Auto-stor's pricing is complicated. Prices start at about $6,000 per terabyte, but decline by 15 percent for every 10 TB added. You'll need Arkivio Central Server, as well as the support options appropriate for the file-system protocols you'll be using. Count on spending between $10,000 and $15,000 for the additional software.
· Arkivio, (877) 275-1700, (650) 237-6100. www.arkivio.com or email@example.com
Avamar Technologies' Axion solution has been available for several years. Using a "commonality factoring" algorithm, the technology eliminates duplication to squeeze more data into a smaller space.
Axion doesn't support the characterization of back-end hardware in terms of capability or cost. This partly reflects the fact that until recently, the technology was a "hardware stovepipe"--meaning it worked only with Avamar RAINs (redundant arrays of independent nodes). However, the vendor plans to support heterogeneous back-end storage, and is building an API to let Axion interoperate with storage-management framework products.
Pricing is on a per-gigabyte basis. A perpetual license for Axion software to provide complete backup functionality is $20 per gigabyte; the list price for a perpetual license for complete replication functionality is $5 per gigabyte.
· Avamar Technologies, (949) 743-5100. www.avamar.com
HP's response to our questionnaire begins with the promising assertion, "In truth, ILM is a new marketing term--not a new technology concept." The vendor goes on to say it has offered products in the ILM space for more than a decade, providing support for a "set of processes and supporting tools that help companies manage business information from cradle to grave." HP's current focus is on providing "building blocks" such as an "operational data store" and a "reference data store."
While calling its suite of data-protection and recovery solutions the most advanced of its ILM building blocks, HP concedes that its "policy-management tools, hardware infrastructure and general improvements to the existing foundation" are still in development. The vendor gave us a list of partners, with product areas ranging from backup and archiving to health-care systems and ILM, to underscore its commitment to developing a "cradle to grave" capability in the future.

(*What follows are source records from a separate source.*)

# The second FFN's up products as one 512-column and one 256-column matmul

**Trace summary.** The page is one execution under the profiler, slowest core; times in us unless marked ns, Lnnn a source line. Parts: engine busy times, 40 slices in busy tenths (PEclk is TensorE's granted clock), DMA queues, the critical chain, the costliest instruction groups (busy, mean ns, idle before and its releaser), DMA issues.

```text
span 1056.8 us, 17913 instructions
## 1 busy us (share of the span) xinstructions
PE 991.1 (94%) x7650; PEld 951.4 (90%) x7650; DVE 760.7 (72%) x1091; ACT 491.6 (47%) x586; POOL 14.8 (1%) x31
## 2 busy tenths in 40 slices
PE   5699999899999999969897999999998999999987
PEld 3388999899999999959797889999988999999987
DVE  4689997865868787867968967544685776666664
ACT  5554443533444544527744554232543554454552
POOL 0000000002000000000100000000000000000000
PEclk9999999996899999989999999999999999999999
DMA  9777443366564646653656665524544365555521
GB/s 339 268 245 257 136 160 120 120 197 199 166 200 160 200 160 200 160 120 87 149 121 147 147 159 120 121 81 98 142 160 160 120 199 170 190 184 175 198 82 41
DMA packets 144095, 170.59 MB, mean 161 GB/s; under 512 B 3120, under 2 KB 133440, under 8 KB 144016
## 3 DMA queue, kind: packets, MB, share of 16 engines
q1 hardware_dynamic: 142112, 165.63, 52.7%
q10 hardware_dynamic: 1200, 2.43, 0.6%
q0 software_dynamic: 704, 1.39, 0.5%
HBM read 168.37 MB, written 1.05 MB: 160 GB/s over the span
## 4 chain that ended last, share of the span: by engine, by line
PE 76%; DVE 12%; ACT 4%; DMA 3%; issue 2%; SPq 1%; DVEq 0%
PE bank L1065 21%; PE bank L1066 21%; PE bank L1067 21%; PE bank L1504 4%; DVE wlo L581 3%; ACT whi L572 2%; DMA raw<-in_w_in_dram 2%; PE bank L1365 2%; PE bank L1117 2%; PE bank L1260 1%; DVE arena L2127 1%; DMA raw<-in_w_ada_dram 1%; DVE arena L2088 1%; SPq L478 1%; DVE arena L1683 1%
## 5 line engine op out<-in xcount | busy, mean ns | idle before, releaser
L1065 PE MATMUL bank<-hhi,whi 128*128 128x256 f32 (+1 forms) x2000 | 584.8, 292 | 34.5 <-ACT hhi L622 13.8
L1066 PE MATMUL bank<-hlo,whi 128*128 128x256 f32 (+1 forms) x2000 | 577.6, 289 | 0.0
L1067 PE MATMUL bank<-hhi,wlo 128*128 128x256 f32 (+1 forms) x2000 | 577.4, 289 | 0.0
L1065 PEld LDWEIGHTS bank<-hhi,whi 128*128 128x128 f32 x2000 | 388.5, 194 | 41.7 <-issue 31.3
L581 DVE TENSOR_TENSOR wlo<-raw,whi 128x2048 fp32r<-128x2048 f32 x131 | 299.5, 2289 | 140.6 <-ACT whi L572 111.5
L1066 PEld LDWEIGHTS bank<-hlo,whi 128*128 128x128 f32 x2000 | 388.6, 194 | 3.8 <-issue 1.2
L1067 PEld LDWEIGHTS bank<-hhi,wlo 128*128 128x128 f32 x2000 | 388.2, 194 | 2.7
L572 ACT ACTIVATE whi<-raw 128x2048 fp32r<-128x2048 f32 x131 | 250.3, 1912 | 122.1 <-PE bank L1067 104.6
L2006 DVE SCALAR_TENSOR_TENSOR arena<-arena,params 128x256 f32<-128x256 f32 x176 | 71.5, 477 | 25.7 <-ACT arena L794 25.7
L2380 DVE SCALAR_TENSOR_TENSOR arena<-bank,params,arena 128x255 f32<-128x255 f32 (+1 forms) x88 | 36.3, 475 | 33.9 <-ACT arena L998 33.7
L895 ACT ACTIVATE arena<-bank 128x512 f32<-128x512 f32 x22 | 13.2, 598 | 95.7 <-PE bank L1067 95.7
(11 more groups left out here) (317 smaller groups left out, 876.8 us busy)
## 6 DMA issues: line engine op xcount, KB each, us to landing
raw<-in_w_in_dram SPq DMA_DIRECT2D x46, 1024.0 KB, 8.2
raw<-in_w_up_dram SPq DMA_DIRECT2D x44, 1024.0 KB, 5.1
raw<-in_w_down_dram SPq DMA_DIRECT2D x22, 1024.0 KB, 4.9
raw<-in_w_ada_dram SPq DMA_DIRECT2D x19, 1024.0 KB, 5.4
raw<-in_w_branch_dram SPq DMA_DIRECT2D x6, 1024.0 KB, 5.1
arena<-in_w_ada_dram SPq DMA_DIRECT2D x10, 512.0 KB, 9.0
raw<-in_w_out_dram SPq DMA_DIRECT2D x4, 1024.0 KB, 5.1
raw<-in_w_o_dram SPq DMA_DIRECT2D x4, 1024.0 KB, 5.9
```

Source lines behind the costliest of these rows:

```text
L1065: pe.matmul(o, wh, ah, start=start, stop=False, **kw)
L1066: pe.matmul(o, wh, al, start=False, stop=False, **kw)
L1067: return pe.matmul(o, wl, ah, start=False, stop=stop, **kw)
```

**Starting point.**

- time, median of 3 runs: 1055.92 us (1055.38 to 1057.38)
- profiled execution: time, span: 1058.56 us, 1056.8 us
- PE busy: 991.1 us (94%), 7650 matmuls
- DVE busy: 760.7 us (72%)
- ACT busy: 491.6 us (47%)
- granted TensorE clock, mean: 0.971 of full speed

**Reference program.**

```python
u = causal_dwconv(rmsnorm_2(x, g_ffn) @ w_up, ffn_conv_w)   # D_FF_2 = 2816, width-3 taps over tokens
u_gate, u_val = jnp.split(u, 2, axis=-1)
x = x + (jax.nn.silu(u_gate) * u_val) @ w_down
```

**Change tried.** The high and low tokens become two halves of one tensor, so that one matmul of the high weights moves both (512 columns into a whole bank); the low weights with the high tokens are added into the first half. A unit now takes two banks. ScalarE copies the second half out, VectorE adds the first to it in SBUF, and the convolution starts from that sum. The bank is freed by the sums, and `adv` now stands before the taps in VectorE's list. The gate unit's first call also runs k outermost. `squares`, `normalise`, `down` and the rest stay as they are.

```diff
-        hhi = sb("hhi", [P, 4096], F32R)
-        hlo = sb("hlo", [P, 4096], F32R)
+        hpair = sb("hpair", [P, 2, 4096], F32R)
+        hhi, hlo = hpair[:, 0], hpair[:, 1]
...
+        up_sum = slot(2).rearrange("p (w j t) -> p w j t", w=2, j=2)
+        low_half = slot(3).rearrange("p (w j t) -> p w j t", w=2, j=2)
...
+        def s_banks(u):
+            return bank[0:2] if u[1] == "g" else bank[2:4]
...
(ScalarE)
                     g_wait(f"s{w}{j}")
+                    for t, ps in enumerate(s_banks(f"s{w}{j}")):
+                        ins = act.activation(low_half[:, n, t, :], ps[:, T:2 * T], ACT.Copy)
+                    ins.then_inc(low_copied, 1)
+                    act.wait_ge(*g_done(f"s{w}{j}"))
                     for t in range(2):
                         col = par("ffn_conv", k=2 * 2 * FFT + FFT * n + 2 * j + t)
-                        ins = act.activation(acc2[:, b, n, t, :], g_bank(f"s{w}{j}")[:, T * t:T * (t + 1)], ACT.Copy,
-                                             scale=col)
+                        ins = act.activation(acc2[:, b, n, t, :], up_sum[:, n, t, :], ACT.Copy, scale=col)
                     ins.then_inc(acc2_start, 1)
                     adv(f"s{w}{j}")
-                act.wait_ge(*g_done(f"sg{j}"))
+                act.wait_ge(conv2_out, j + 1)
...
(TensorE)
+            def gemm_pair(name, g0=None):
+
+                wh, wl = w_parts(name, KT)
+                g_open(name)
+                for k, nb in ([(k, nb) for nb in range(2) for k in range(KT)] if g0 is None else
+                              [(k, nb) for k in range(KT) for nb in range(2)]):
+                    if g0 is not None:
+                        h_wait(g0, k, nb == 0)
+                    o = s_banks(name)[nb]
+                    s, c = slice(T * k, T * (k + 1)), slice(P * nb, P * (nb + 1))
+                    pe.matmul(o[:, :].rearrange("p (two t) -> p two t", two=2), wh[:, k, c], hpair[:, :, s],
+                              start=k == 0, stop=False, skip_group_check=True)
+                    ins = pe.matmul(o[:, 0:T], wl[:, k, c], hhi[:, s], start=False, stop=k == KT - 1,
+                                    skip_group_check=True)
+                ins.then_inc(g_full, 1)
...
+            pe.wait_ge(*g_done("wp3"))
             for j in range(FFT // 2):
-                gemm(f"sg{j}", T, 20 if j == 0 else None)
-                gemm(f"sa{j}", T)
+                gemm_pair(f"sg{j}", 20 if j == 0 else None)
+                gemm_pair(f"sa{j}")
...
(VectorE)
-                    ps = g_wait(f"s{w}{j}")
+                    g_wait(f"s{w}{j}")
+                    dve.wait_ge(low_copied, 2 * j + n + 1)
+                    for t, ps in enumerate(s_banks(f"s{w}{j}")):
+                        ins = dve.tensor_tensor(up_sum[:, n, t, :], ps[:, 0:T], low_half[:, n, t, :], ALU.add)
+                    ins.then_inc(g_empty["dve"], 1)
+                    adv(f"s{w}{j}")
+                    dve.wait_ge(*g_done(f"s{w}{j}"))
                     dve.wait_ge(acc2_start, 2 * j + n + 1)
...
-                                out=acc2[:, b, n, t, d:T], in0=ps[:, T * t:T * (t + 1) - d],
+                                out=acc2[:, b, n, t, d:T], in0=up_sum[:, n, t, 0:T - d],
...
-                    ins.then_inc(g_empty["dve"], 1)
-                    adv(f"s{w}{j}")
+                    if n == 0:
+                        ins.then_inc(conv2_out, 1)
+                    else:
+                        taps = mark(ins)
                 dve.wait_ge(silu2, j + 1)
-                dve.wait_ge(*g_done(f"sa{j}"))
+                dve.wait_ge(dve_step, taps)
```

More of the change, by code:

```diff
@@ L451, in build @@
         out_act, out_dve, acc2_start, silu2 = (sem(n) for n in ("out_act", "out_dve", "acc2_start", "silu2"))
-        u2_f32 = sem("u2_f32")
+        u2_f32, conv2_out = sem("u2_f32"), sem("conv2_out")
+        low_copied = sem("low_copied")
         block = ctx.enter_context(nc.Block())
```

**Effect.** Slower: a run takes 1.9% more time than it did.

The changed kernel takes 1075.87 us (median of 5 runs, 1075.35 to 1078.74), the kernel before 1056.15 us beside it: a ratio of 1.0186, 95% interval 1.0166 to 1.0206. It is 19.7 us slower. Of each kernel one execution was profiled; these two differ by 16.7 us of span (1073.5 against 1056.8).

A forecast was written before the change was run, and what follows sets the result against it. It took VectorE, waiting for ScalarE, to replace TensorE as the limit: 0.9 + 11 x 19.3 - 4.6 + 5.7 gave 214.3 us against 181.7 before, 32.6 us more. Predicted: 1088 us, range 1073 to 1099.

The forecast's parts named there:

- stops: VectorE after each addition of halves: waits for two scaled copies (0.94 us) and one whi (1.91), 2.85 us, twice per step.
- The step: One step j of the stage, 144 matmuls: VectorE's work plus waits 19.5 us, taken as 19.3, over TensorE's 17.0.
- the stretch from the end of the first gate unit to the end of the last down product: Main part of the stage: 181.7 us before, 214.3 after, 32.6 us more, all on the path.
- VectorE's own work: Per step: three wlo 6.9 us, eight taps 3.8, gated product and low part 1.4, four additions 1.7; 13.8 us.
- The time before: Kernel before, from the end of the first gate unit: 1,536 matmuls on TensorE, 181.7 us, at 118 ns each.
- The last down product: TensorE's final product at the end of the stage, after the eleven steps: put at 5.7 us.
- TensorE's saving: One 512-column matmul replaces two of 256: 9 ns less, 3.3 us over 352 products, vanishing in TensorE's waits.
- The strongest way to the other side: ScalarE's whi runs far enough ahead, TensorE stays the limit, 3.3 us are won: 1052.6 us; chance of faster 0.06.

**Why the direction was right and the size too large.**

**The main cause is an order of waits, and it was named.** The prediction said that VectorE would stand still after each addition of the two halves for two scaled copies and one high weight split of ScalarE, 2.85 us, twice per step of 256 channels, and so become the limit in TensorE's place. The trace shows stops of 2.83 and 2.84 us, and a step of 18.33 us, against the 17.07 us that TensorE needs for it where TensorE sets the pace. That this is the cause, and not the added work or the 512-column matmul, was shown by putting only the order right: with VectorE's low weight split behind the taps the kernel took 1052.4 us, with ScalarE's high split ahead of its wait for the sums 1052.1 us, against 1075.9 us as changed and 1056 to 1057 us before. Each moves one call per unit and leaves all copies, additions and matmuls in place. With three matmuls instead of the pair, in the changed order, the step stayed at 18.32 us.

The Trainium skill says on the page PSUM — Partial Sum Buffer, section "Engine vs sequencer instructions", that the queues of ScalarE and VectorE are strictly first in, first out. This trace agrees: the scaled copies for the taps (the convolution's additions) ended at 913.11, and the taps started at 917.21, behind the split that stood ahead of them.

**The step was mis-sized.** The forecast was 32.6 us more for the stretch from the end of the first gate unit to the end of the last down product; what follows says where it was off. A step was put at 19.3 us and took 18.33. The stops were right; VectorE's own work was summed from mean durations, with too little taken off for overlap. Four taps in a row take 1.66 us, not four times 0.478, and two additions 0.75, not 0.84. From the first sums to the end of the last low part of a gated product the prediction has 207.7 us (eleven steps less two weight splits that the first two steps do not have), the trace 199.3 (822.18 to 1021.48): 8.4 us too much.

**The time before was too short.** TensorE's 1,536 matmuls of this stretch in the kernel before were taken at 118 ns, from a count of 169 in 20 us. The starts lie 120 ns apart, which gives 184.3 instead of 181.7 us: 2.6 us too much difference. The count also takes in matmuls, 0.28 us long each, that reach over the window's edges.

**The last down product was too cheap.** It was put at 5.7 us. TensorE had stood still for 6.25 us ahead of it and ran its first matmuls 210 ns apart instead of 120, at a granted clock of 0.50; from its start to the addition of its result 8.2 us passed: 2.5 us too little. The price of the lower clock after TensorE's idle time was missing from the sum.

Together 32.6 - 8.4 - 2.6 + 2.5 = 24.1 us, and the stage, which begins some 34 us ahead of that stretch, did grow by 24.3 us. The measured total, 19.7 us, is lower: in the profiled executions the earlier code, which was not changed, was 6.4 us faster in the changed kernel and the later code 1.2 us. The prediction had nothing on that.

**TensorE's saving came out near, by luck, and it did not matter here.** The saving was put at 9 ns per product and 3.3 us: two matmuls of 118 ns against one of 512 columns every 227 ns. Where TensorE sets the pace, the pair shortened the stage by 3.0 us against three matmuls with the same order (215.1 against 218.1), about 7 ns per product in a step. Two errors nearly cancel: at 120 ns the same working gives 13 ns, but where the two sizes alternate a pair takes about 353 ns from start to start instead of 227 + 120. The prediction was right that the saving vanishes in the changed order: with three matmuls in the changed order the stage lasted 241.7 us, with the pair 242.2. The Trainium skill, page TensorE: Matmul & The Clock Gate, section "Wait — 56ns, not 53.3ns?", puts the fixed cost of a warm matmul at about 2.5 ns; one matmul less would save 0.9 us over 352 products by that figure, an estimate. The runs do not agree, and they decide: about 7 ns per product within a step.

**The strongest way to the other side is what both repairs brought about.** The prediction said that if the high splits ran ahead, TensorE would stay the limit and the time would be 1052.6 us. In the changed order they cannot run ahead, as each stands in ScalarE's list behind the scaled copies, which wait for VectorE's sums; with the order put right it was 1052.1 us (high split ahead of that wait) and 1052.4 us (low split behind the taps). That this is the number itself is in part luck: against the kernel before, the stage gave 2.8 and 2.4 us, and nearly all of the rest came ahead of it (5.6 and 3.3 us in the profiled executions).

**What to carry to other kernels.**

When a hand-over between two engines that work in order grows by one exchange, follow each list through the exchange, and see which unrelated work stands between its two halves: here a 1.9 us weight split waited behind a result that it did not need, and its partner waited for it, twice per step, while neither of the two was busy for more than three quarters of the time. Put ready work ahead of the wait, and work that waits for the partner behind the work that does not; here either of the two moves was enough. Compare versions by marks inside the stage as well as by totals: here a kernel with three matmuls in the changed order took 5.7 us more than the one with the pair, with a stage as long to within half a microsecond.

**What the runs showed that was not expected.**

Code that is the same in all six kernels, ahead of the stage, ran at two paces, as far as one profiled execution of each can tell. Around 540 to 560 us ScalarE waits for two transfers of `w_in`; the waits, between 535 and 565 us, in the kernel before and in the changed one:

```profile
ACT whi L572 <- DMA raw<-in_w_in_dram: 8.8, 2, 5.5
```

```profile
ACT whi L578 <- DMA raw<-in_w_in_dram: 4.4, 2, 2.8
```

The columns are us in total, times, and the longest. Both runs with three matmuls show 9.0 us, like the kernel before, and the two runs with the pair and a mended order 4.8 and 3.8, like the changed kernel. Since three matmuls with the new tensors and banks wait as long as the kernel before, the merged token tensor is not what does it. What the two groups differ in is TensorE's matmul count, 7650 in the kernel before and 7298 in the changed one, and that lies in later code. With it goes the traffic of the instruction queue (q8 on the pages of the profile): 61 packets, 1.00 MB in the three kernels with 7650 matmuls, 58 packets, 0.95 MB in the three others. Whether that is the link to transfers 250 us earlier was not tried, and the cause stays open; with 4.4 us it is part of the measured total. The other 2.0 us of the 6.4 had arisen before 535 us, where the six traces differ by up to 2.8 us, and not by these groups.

HP offers no technology for data-naming or access-frequency counting, or for storage-platform characterization by cost or capability. Instead, it claims to focus "on the business metrics that identify the areas of IT where we can offer a significant reduction in total cost of ownership."
The vendor declined to give us specific pricing information, explaining that the cost of any ILM solution will depend on the components and services selected.
· Hewlett-Packard Co., (650) 857-1501. www.hp.com
Hitachi Data Systems
As HDS sees it, ILM and DLM are distinct from each other, yet complementary. The vendor defines ILM as "the function(s) necessary to manage information through the work flow or business process from creation of an information object to its completed state. ... ILM typically exists at the application layer and is most often associated with document/content management and collaboration software, such as Documentum, FileNet and Open Text." HDS characterizes DLM as "the function(s) necessary to manage a data object or collection of objects within the storage environment based on the prescribed value or access requirements associated with the life cycle of the data object."
Sharing the IBM mainframe world's perception of ILM functionality, HDS recommends choosing your storage environment based on the relative importance of your data.
"As the activity against a valued data object decreases," the vendor says, "it may be moved to lower-cost, secondary or tertiary levels of storage to optimize the cost of storing that data object and to improve the efficiency of the primary storage. As storage leases expire, technology refreshes occur, ownership changes and business processes are replaced, new storage needs to be acquired and provisioned for migration or replication of the valued data."
HDS claims that structured, semistructured and unstructured data require different ILM solutions that will need to be "ported to our DLM solution." HDS also sidesteps the issues of access-frequency counting, storage-platform characterization and policy articulation.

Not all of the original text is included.